- _TASK DETAILS_
Gather each line of the records where "exists" appears.

+ + + + + + +

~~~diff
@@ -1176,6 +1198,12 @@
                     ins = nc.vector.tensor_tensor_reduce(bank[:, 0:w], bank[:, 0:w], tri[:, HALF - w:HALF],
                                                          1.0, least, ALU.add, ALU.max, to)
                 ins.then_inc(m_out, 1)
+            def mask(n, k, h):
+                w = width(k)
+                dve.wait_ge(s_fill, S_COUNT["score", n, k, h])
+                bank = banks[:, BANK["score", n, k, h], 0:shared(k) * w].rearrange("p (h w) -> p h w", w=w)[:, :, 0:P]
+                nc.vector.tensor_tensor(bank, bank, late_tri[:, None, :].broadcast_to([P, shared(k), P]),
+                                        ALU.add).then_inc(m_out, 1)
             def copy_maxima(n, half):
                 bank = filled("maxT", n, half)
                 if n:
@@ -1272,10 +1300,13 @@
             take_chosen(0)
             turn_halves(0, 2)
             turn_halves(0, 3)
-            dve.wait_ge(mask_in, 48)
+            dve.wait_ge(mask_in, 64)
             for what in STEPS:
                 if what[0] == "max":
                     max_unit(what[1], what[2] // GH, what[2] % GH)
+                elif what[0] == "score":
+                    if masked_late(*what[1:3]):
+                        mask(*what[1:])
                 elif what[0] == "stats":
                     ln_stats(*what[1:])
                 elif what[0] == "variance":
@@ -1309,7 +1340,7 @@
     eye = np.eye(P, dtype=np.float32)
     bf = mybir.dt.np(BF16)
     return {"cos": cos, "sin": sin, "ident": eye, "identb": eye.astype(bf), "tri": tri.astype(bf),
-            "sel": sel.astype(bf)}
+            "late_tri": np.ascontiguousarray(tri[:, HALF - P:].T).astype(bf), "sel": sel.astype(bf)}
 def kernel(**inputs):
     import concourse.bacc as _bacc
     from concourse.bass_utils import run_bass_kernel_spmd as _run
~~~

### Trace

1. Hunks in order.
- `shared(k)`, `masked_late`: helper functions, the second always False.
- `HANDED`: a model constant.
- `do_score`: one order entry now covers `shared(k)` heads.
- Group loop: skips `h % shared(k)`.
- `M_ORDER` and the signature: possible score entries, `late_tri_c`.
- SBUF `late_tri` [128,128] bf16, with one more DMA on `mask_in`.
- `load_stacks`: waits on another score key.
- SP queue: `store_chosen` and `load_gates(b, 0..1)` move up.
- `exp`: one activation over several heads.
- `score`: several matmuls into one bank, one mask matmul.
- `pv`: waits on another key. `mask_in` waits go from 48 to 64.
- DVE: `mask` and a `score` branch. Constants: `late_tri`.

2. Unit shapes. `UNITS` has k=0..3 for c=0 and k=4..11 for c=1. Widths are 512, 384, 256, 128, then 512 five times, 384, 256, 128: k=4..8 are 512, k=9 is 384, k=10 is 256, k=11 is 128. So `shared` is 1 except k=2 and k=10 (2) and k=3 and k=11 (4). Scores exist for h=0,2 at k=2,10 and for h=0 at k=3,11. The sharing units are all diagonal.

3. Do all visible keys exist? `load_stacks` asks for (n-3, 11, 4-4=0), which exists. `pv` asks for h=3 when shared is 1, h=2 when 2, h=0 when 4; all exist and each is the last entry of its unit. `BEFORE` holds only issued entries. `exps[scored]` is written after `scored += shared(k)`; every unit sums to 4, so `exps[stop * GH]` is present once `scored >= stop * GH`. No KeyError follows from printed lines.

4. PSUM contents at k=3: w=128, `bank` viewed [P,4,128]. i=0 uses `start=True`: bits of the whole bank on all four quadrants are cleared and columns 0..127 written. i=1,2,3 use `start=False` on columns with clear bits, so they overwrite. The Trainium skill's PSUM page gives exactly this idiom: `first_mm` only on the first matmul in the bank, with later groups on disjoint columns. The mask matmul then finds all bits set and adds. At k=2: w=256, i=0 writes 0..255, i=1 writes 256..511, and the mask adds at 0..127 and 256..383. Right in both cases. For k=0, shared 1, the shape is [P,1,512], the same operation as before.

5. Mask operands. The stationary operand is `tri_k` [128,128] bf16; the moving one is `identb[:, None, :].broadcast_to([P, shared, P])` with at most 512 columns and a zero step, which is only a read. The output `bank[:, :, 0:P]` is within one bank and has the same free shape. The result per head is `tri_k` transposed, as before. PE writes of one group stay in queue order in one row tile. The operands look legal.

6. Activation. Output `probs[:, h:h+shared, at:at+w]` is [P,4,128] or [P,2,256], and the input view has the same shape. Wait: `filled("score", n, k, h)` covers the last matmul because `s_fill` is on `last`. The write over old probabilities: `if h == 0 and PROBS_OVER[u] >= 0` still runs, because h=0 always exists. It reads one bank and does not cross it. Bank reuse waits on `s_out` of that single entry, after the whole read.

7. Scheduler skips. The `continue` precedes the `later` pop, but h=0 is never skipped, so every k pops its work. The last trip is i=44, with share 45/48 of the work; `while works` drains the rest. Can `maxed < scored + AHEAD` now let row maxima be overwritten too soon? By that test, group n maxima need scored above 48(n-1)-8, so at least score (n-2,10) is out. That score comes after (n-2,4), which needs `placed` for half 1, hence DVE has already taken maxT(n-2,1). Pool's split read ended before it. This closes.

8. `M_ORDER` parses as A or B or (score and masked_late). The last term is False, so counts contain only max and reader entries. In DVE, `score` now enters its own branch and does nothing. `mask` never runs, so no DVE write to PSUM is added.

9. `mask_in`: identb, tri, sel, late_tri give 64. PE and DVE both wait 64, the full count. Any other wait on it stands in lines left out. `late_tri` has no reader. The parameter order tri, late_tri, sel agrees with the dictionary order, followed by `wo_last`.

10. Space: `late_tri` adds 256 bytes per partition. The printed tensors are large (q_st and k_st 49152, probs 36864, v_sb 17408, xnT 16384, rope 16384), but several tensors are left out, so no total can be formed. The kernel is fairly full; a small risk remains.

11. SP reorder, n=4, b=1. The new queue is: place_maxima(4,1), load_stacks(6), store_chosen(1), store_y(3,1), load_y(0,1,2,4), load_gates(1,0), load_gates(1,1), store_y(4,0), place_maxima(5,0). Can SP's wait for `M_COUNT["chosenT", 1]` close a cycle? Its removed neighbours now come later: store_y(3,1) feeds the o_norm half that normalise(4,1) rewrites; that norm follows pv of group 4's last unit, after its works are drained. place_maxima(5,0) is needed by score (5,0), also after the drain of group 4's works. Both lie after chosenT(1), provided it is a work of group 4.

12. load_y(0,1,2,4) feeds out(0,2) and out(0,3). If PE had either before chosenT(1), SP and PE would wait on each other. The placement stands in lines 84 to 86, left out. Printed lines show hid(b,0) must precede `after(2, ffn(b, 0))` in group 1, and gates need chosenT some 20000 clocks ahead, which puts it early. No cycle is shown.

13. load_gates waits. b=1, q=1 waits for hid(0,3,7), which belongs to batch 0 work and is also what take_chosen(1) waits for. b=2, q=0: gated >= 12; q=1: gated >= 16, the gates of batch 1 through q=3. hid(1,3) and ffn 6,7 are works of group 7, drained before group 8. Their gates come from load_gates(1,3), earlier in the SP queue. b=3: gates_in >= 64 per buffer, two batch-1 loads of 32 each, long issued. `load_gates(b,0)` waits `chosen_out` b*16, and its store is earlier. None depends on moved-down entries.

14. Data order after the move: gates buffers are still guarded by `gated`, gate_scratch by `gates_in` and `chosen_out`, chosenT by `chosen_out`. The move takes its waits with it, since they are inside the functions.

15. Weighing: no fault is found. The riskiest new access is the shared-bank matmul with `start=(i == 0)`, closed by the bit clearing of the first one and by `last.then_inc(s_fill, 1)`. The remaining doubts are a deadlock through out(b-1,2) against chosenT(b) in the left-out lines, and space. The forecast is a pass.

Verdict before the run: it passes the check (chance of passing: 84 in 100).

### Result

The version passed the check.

+ + + + + + +

- _SOLUTION TO THE EXERCISE_
3. Do all visible keys exist? `load_stacks` asks for (n-3, 11, 4-4=0), which exists. `pv` asks for h=3 when shared is 1, h=2 when 2, h=0 when 4; all exist and each is the last entry of its unit. `BEFORE` holds only issued entries. `exps[scored]` is written after `scored += shared(k)`; every unit sums to 4, so `exps[stop * GH]` is present once `scored >= stop * GH`. No KeyError follows from printed lines.
6. Activation. Output `probs[:, h:h+shared, at:at+w]` is [P,4,128] or [P,2,256], and the input view has the same shape. Wait: `filled("score", n, k, h)` covers the last matmul because `s_fill` is on `last`. The write over old probabilities: `if h == 0 and PROBS_OVER[u] >= 0` still runs, because h=0 always exists. It reads one bank and does not cross it. Bank reuse waits on `s_out` of that single entry, after the whole read.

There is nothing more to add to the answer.